In the present study, there was no statistically significant difference between rs2230806 genotypes of the controls and TGs (P = 0.048). This result agreed with the findings of Kolovou et al. on young Greek nurses, in which blood lipid levels were not associated with the rs4149313 or rs2230806 polymorphisms of the ABCA1 gene (27). Marraki et al. also observed no statistical association between either SNP and the lipid profile in a Greek population (28).
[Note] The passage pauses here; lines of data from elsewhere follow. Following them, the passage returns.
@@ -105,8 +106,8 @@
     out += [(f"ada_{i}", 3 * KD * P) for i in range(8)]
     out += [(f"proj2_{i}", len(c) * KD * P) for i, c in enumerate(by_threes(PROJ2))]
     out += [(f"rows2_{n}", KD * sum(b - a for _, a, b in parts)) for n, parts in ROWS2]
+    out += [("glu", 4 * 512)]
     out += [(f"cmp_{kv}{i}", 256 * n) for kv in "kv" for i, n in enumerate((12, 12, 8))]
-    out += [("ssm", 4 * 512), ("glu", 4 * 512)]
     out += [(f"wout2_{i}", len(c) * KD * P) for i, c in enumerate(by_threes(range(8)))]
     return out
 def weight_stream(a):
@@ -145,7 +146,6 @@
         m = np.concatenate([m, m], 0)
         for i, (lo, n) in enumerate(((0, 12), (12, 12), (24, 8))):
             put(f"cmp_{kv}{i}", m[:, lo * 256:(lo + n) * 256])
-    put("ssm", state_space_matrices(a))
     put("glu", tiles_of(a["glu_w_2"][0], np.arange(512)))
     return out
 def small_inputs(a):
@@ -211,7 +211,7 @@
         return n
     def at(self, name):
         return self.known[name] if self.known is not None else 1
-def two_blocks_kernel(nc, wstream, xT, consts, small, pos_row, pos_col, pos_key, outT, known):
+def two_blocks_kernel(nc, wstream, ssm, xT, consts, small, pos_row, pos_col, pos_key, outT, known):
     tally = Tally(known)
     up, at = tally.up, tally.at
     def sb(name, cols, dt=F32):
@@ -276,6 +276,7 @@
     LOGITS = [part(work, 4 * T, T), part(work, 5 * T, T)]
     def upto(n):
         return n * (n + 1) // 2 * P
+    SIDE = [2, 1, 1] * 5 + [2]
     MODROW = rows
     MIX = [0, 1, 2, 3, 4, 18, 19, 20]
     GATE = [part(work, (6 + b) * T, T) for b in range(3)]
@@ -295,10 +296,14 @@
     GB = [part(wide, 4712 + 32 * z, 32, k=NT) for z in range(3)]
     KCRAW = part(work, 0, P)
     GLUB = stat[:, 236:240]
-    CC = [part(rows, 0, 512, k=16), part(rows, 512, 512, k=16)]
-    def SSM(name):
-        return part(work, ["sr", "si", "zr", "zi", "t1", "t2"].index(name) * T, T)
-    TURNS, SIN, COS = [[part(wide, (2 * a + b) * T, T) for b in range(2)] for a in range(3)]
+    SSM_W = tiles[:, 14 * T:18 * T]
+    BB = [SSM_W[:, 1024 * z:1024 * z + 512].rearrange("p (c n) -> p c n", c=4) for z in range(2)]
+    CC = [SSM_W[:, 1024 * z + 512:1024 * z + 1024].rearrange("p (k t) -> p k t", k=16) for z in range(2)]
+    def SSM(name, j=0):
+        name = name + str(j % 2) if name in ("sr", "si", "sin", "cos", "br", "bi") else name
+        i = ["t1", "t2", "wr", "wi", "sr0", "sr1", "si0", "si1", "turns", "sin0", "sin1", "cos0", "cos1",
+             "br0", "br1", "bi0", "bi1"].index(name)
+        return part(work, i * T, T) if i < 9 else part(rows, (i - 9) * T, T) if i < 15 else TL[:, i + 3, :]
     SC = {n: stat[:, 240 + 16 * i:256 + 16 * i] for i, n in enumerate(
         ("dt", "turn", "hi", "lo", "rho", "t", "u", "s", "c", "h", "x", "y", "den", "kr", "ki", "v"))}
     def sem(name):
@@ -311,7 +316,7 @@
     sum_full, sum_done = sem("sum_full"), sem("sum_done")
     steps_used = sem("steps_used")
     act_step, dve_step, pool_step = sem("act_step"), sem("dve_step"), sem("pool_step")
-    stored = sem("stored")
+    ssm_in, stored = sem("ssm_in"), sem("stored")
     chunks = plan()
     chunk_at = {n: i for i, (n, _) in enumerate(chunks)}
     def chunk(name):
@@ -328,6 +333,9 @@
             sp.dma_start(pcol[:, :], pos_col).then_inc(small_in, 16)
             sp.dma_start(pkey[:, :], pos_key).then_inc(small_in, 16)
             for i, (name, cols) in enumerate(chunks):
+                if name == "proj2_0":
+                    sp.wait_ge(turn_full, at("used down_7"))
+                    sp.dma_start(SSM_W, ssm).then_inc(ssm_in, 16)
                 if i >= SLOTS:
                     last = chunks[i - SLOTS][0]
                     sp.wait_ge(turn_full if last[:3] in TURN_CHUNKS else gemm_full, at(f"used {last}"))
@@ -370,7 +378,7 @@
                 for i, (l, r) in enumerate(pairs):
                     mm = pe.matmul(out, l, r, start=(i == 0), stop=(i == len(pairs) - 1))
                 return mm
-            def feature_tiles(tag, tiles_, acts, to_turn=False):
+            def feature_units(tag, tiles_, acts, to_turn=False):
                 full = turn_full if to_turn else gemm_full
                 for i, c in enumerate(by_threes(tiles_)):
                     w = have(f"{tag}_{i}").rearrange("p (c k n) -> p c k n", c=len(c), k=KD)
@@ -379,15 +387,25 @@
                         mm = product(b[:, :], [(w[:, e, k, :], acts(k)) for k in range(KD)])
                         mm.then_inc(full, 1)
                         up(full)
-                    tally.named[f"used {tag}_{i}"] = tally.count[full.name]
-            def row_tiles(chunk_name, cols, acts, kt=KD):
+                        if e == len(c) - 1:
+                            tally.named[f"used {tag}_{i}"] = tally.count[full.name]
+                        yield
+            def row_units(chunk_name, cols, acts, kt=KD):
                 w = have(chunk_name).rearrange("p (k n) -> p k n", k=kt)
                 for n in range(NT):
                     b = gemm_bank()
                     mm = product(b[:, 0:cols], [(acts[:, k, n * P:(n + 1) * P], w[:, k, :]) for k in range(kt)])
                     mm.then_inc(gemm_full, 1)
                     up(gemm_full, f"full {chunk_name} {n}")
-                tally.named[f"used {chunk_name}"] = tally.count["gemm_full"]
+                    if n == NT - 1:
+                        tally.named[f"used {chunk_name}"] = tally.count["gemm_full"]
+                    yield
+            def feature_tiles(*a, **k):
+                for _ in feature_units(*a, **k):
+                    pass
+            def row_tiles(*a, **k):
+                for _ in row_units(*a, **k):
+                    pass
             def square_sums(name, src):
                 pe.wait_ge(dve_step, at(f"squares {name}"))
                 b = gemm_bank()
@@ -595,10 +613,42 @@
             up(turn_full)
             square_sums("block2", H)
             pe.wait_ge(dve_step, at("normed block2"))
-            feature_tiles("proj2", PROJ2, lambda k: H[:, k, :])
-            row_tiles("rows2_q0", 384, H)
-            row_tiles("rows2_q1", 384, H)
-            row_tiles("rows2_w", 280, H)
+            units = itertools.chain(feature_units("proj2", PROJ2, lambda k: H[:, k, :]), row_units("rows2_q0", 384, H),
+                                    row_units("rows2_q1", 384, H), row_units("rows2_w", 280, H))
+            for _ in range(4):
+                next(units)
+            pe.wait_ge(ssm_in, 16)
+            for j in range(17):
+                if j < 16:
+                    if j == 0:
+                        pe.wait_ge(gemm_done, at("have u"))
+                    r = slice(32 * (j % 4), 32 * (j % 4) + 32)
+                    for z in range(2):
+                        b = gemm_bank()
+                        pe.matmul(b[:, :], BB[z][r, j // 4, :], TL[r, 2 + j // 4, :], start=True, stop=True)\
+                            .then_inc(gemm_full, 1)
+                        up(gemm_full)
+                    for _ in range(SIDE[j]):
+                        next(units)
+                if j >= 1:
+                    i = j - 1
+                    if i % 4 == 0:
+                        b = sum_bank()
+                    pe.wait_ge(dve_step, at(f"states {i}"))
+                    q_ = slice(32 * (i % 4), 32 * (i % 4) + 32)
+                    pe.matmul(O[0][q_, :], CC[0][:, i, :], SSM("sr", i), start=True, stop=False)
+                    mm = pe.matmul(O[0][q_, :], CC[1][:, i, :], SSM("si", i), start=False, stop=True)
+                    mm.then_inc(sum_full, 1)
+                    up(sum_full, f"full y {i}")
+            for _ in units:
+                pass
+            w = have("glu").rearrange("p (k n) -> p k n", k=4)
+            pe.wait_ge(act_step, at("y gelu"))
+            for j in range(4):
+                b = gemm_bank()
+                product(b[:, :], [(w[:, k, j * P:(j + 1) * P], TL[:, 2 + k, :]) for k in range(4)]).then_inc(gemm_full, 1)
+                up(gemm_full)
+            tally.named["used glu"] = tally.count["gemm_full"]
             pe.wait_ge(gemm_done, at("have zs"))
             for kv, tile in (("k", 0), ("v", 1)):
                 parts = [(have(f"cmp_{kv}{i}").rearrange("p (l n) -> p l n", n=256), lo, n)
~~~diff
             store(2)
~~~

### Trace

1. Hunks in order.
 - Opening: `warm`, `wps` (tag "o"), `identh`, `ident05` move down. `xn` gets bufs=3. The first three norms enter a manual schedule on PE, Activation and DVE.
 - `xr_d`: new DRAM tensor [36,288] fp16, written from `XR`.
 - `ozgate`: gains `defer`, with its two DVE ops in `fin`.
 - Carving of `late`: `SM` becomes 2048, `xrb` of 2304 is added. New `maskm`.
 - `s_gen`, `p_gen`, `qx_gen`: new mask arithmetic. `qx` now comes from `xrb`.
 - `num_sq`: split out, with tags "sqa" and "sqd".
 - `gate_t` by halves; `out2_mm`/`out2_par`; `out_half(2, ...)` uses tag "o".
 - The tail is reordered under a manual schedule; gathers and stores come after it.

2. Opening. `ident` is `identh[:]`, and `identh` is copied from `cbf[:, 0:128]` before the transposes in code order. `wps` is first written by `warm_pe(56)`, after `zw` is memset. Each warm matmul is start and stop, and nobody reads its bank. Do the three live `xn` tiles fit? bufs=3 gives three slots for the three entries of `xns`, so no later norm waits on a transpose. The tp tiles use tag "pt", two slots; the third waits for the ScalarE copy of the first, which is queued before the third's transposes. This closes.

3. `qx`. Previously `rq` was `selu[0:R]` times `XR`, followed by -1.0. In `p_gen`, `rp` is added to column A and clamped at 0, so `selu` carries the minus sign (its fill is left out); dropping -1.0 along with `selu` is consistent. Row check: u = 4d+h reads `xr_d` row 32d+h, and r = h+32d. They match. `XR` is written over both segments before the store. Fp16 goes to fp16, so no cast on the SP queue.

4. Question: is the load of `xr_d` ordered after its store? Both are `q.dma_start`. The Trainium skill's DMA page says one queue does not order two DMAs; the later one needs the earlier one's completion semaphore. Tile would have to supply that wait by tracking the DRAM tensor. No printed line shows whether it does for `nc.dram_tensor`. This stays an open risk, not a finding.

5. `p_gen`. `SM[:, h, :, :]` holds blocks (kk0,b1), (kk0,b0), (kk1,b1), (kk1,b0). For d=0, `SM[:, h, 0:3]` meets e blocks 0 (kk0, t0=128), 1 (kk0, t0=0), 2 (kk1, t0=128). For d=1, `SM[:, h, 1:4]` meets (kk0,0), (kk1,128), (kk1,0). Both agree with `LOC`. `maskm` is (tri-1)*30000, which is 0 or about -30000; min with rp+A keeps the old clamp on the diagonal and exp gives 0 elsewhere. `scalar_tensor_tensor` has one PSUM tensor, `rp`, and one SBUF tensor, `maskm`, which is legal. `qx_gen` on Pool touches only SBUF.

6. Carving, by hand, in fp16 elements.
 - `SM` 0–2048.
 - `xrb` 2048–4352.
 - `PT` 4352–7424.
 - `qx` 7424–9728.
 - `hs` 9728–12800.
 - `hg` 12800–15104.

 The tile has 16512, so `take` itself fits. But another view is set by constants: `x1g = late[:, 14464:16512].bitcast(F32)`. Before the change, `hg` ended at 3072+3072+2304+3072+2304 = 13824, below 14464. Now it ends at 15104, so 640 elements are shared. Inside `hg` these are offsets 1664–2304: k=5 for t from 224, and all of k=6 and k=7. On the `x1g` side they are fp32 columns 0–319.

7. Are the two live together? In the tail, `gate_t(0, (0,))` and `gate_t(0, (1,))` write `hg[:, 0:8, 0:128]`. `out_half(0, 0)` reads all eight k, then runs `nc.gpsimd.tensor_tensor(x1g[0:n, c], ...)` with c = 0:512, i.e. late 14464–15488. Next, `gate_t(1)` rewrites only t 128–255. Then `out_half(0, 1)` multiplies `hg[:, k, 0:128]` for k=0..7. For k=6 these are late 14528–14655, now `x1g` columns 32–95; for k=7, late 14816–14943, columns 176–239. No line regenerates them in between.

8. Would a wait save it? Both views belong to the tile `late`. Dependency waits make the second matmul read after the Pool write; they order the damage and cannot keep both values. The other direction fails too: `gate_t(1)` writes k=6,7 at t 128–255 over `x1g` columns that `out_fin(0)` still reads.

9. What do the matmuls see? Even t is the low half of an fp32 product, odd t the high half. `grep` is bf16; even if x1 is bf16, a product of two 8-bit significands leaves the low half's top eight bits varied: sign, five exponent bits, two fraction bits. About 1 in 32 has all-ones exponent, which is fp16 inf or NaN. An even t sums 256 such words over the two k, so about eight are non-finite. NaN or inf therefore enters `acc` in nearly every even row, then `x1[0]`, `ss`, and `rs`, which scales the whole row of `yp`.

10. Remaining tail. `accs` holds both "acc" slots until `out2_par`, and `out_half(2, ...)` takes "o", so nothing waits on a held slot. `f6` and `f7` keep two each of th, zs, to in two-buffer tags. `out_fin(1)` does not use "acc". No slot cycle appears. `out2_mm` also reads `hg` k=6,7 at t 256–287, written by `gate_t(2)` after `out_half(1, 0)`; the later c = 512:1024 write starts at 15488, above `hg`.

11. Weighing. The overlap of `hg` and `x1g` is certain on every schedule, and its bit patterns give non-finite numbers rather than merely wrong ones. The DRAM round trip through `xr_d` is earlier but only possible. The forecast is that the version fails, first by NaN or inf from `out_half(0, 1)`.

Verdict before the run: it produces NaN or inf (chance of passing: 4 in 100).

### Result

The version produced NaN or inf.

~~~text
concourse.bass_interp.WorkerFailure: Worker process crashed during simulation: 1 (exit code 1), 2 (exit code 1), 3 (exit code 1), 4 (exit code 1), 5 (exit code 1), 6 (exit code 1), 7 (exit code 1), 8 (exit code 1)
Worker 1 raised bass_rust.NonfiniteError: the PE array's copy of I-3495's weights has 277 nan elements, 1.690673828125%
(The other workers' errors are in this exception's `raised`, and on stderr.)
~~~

The association between ABCA1 polymorphism and body mass index in T2D patients was also assessed. BMI is a value derived from the weight and height of an individual. The normal range is between 18.5 - 25 (29). A BMI difference was observed between the patient and control groups (P < 0.0001), also the BMI was statistical difference between the genotypes of the two SNPs. This parameter showed a significant difference in the rs2230806 polymorphism between the AA genotype and AG + GG genotypes in the T2D group (P < 0.0001). The BMI in the controls also differed between genotype AA and genotype AG + GG for either rs4149313 or rs2230806 (P = 0.034 and P = 0.082, respectively). Haghvirdizadeh investigated the ABCA1 rs2230806 polymorphism in a Malaysian population and found that this SNP differed significantly between patients with T2D and the controls in terms of BMI (30). In another study, Flores-Dorantes showed a significant difference between the R230C gene variant of ABCA1and BMI (31). Lu et al., who examined a Han Chinese population in Taiwan, found that the BMI of persons with T2D and the rs2230806 polymorphism differed significantly from those who had different genotypes (32).
The explanation for the observed deviation from HWE is not clear in the present population; it may have arisen for several reasons, such as small sample size, migration, or the consanguineous marriages common in this part of the country (Southeastern Iran, Zahedan).
In conclusion, the G allele of rs4149313 of the ABCA1 gene was associated with T2D as a risk factor in the study population from Southeastern Iran. This association may be due to the role of ABCA1 in exporting lipids from cells and its suppressant role in the inflammation response associated with T2D, as in other inflammatory diseases, and to the alteration of lipid metabolism. Further investigations with larger samples are required to confirm this association.